You head out to the garage to go to work and, without looking, grab your keys out of your pocket or purse. Your sensory cortex, located just above your ears, effortlessly identifies the right key by its shape. You back out of the garage and your cerebellum, sitting just behind the brainstem, coordinates all the complex movements of your feet on the pedals, hands on the wheel and eyes on the rearview mirror. Suddenly, your visual cortex notes a dark shape move behind the car in the rearview mirror. Within milliseconds, the information is interpreted and sent to the motor cortex, and your feet hit the brakes. A second or two pass before your higher brain areas catch up, and you interpret the shape as the neighbor kid recklessly riding by on his new bike.

All day at work, as you concentrate on your job, a small area of the brain located a few inches behind your eyes regulates your heart beat, your rate of breathing, your body temperature and your appetite.
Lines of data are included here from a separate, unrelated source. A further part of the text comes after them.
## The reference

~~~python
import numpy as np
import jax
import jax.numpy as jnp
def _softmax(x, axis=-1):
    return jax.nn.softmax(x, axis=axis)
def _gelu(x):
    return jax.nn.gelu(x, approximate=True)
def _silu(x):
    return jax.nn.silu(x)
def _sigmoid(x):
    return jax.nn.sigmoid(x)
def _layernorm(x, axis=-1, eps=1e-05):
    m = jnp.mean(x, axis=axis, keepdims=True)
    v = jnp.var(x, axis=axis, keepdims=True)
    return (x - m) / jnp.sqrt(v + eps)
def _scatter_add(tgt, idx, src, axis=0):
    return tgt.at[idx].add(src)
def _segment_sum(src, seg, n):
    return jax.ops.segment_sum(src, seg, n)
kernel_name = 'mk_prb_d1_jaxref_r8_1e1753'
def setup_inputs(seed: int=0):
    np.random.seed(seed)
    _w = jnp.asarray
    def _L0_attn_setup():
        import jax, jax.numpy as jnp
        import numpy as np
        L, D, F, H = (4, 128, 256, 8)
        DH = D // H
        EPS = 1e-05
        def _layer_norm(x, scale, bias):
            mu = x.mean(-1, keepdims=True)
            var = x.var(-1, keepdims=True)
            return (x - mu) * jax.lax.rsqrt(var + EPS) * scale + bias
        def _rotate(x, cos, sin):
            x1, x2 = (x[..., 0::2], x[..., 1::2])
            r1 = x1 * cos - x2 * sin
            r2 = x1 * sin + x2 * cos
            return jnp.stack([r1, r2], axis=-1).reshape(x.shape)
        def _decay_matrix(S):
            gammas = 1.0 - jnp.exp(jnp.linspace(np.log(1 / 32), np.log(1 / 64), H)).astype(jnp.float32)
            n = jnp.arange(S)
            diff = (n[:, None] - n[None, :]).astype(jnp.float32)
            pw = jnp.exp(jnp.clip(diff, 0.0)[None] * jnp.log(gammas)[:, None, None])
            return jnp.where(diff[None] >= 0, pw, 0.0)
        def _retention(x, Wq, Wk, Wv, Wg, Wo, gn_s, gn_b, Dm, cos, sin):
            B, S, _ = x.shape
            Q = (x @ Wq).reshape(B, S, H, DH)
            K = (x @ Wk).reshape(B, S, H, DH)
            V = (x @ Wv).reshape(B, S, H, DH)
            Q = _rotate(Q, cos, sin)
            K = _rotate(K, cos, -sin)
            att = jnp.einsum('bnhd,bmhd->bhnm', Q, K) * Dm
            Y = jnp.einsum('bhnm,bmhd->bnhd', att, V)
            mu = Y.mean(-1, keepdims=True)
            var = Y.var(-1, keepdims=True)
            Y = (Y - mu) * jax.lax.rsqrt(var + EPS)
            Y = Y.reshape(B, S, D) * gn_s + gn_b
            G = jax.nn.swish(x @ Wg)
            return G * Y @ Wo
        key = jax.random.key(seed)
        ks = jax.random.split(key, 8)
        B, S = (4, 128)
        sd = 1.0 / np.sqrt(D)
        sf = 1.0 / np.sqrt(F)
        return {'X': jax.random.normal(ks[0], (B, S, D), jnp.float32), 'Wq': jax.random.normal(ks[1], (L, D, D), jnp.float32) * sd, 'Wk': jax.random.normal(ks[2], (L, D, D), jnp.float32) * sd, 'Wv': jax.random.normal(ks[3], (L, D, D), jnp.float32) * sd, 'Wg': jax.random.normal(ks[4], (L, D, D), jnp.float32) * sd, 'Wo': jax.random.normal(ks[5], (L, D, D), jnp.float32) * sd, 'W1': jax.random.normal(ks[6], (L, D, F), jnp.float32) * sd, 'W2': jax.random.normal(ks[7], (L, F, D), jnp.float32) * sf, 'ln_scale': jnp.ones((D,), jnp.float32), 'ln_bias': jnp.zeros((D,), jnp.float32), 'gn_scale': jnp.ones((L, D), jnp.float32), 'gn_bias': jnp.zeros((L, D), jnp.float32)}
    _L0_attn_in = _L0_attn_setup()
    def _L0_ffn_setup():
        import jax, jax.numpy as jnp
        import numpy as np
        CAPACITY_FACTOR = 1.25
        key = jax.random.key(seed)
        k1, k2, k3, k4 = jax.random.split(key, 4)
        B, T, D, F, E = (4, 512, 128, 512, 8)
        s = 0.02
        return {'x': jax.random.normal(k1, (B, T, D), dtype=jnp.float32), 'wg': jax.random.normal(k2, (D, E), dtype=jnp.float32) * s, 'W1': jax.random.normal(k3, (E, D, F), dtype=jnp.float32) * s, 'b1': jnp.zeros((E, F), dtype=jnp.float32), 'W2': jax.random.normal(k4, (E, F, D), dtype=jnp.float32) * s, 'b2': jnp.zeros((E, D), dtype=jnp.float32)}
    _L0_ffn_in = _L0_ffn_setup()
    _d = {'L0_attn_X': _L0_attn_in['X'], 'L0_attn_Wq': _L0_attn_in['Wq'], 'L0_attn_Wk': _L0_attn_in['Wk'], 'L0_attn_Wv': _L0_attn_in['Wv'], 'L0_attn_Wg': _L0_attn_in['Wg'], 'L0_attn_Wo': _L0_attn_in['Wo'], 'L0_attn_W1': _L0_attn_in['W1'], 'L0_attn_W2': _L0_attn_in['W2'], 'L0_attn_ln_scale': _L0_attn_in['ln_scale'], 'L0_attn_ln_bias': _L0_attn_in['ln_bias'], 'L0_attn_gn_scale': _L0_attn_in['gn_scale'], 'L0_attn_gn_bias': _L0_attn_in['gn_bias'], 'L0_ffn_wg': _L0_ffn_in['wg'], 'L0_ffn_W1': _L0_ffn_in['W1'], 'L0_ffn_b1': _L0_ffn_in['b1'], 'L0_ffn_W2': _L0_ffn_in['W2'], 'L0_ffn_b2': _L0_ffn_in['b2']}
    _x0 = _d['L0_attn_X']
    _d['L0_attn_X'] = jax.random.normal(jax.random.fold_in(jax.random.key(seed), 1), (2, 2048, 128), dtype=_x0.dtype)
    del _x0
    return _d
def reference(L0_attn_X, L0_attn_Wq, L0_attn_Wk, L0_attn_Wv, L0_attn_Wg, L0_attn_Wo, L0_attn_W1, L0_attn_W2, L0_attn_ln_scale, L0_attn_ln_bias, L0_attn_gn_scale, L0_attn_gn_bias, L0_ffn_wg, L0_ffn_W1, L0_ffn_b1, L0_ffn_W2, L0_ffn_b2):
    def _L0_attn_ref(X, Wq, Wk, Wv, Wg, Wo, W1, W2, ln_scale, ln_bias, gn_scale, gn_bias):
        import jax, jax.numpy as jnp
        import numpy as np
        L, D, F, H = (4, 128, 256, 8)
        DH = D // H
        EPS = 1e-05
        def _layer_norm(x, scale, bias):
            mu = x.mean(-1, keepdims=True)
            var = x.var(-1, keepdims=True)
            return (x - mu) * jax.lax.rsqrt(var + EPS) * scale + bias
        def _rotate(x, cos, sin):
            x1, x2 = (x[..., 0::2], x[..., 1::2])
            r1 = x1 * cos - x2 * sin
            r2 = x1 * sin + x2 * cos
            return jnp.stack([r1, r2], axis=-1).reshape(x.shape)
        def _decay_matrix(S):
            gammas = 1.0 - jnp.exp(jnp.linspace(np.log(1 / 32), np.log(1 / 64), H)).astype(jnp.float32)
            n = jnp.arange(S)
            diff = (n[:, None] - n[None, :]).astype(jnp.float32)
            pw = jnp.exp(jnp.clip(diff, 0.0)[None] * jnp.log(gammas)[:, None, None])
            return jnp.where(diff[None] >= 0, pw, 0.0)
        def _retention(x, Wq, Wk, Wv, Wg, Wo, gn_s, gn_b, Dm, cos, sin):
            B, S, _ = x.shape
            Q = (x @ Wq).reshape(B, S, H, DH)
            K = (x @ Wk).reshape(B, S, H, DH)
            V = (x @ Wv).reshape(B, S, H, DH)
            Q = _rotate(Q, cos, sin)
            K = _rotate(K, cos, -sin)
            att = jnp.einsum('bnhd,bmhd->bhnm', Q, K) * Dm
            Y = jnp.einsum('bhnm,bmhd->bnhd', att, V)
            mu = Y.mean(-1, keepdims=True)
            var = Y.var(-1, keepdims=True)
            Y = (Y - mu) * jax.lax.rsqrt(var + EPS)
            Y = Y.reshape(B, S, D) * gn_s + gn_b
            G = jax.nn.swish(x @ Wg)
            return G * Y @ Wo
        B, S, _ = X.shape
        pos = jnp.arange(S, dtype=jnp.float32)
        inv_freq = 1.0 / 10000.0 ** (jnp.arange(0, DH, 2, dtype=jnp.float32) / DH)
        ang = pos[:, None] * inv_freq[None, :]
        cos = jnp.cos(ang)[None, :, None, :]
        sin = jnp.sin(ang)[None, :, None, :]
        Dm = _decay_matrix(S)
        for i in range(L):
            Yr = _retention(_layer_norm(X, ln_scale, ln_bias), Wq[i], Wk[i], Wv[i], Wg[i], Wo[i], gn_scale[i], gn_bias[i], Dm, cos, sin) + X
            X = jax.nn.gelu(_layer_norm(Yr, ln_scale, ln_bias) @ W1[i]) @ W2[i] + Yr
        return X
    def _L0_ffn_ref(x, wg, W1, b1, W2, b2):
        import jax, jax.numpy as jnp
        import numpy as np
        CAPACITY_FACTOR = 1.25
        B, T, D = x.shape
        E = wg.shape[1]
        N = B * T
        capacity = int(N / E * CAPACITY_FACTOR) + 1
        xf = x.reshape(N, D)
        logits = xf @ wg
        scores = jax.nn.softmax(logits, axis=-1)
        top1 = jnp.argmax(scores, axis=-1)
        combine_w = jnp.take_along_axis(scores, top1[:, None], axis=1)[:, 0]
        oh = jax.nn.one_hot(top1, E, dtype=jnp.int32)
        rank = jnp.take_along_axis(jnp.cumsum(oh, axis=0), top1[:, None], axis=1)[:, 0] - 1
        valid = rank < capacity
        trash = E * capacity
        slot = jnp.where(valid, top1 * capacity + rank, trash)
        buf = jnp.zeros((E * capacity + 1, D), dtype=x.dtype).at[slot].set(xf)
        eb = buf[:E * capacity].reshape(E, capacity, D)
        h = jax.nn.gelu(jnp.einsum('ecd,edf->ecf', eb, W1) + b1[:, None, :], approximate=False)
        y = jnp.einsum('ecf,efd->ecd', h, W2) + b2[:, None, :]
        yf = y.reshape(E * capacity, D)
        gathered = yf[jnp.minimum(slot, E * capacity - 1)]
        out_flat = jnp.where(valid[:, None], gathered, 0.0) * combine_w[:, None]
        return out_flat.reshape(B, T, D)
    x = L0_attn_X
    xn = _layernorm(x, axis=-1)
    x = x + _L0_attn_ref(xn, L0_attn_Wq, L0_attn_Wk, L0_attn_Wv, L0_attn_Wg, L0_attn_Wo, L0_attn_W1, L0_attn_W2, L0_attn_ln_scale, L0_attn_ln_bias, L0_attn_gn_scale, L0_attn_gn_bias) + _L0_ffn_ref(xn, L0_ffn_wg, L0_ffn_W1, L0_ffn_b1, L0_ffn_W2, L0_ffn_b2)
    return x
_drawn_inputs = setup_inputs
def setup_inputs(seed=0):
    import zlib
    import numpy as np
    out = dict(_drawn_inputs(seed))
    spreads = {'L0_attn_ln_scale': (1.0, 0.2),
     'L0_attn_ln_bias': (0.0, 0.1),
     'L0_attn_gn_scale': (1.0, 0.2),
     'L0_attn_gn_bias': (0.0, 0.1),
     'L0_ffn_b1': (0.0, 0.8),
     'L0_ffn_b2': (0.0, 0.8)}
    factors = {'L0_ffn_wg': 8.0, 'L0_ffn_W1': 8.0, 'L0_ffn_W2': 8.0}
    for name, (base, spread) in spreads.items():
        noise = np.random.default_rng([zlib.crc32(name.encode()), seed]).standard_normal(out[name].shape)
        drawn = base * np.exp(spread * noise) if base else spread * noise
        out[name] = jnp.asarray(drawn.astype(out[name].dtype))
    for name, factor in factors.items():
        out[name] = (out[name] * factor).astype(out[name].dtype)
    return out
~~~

Every new fact that enters your mind is processed by the hippocampus, a little seahorse-shaped area deep in the brain at the level of your temples. The hippocampus decides, like a master filing clerk, what facts are worth saving in long-term memory and what’s worth forgetting.

Procedural memory--the kind used to brush your teeth or ride a bike—is stored mainly in the cerebellum and motor areas of the frontal lobe. This kind of memory allows you to cook supper after work while using your attention to talk to a friend on the phone. Nothing gets dropped or burned. Your reticular formation, in concert with the tiny, melatonin-making pineal gland near the center of the brain, starts making you feel tired. Time for bed. You climb in, turn out the light and, as portion after portion of your brain enters sleep…another busy day ends.